Creative Industries and the Development Agenda

This research area is forging new international networks with a focus on ‘creative engagement’ with old and new media technologies. It seeks to have a direct impact on the development agenda, and to inform the creative industries and innovation agenda.

Given the role of the creative industries in ‘innovation’ societies, and the focus of much of our work on examining examples and measures of this, it is appropriate to investigate spaces at the margins of these activities, which are struggling to be brought into what UNESCO calls a ‘knowledge society’. Often it is at these margins that innovative solutions, with wider appeal and application, are to be found. We hypothesise that both digital inclusion and creative engagement with information and communication technology are critical elements in the construction of knowledge societies.

We approach this area through an interdisciplinary combination of ethnography and participatory design. We support the observation that ‘While the ethnographer is interested in understanding human behavior as it is reflected in the lifeways of diverse communities of people, the designer is interested in designing artifacts that will support the activities of these communities. The current challenge is to develop ways of linking these two undertakings’ (Blomberg, J., et al., ‘Ethnographic Field Methods and Their Relation to Design’, in Participatory Design: Principles and Practices, ed. D. Schuler and A. Namioka (1993, Hillsdale, N.J: L. Erlbaum Assoc, p. 123.)

Project News

Plans for 2008

Three visits to Sri Lanka and India are planned as the foundation for the ‘Moving Content’ project. The research team aims to develop the concept of creative engagement with ICT by conducting in-depth interviews with a cross-section of creative users and producers in underserved communities. Tacchi and Watkins will present interim project findings to Intel Research in June.

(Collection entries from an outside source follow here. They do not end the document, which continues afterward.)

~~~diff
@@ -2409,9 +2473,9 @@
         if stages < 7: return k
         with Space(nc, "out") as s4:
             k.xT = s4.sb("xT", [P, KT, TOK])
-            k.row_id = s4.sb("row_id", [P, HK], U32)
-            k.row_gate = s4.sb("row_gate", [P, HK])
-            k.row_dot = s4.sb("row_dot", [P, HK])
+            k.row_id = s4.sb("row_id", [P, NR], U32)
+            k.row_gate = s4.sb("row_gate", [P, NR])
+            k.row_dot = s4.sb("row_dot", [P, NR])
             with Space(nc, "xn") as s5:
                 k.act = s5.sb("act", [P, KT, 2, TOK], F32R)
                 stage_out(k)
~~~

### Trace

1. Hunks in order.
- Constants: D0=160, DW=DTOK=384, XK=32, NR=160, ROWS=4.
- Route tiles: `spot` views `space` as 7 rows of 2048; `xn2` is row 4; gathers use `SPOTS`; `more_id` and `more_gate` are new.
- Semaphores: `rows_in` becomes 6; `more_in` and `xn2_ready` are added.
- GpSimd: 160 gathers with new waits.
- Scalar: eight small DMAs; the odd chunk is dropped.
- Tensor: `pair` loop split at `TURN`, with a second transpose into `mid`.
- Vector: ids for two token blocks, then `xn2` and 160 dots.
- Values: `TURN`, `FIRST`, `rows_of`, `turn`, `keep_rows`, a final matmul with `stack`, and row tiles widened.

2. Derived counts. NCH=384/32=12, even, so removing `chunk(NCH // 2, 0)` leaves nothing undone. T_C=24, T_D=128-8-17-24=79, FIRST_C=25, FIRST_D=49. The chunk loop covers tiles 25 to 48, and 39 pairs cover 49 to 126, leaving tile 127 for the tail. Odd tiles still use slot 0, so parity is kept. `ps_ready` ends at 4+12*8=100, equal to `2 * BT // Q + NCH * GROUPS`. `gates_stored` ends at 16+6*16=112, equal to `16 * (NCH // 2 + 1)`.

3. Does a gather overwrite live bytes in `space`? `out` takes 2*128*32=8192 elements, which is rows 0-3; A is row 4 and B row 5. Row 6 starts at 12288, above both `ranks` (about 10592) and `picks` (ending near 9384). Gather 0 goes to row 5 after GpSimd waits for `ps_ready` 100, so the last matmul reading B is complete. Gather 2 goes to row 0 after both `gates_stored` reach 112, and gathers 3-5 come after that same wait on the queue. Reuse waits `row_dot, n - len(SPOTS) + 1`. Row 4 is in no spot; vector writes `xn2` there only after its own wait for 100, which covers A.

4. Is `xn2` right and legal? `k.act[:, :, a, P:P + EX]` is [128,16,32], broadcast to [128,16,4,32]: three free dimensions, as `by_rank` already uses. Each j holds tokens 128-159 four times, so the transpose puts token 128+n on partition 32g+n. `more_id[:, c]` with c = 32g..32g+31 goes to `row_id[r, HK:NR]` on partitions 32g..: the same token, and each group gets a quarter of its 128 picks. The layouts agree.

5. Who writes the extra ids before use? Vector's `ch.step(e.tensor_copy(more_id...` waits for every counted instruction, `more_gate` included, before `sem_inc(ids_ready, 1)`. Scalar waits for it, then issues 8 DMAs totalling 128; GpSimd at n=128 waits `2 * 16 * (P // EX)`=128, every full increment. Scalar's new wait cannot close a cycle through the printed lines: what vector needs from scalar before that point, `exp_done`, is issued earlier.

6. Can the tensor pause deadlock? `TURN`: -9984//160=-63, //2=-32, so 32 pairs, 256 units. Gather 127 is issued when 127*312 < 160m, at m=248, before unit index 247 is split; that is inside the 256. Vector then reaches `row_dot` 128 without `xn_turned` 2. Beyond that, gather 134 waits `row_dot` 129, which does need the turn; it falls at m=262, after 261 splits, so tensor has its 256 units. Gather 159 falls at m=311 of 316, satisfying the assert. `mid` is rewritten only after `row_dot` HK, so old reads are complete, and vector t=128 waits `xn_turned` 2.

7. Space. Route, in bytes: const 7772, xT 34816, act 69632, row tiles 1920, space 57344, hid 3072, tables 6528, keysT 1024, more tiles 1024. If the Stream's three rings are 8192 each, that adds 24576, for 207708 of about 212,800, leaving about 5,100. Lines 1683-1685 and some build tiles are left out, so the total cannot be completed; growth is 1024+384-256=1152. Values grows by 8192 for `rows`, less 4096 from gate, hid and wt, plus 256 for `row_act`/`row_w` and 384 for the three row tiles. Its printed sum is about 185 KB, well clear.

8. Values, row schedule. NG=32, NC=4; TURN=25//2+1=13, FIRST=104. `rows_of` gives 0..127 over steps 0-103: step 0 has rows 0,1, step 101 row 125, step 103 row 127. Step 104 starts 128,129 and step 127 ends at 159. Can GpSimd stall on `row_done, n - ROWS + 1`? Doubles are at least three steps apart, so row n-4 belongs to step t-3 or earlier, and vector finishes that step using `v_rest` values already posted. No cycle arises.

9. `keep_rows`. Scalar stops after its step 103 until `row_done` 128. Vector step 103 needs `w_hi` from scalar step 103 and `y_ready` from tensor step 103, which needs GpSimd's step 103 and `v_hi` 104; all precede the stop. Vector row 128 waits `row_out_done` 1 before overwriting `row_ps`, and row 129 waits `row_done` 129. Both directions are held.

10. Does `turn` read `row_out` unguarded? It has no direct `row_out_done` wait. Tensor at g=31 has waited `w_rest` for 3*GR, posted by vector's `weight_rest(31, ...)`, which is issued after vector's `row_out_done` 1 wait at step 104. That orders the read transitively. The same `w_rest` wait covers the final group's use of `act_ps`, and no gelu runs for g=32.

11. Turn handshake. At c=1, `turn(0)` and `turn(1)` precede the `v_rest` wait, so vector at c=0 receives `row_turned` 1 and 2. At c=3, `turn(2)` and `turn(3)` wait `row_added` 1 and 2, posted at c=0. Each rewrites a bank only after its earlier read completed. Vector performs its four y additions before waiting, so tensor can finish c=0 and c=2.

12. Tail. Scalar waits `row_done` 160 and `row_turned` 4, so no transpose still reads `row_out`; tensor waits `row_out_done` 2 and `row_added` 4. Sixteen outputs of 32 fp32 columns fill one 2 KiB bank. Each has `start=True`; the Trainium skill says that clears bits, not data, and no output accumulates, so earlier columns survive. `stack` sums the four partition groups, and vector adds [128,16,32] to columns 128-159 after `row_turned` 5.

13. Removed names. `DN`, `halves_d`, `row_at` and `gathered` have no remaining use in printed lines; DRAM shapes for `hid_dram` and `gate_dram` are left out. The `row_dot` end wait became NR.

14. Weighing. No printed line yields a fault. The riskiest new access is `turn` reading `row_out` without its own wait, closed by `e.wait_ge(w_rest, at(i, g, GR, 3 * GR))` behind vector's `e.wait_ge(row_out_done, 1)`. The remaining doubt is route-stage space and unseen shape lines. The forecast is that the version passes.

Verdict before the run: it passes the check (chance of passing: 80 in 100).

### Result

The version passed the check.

Progress in 2007 - new project funding secured from Intel

Jo Tacchi and Jerry Watkins were invited by Intel Research to conduct a one-week workshop at their headquarters in Portland, Oregon. An extremely intensive exchange of research and ideas laid a strong foundation for an ongoing relationship between Intel and CCI. The workshop culminated in a major presentation on ‘Creative Engagement for Digital Inclusion’, presented to Intel’s main Portland campus.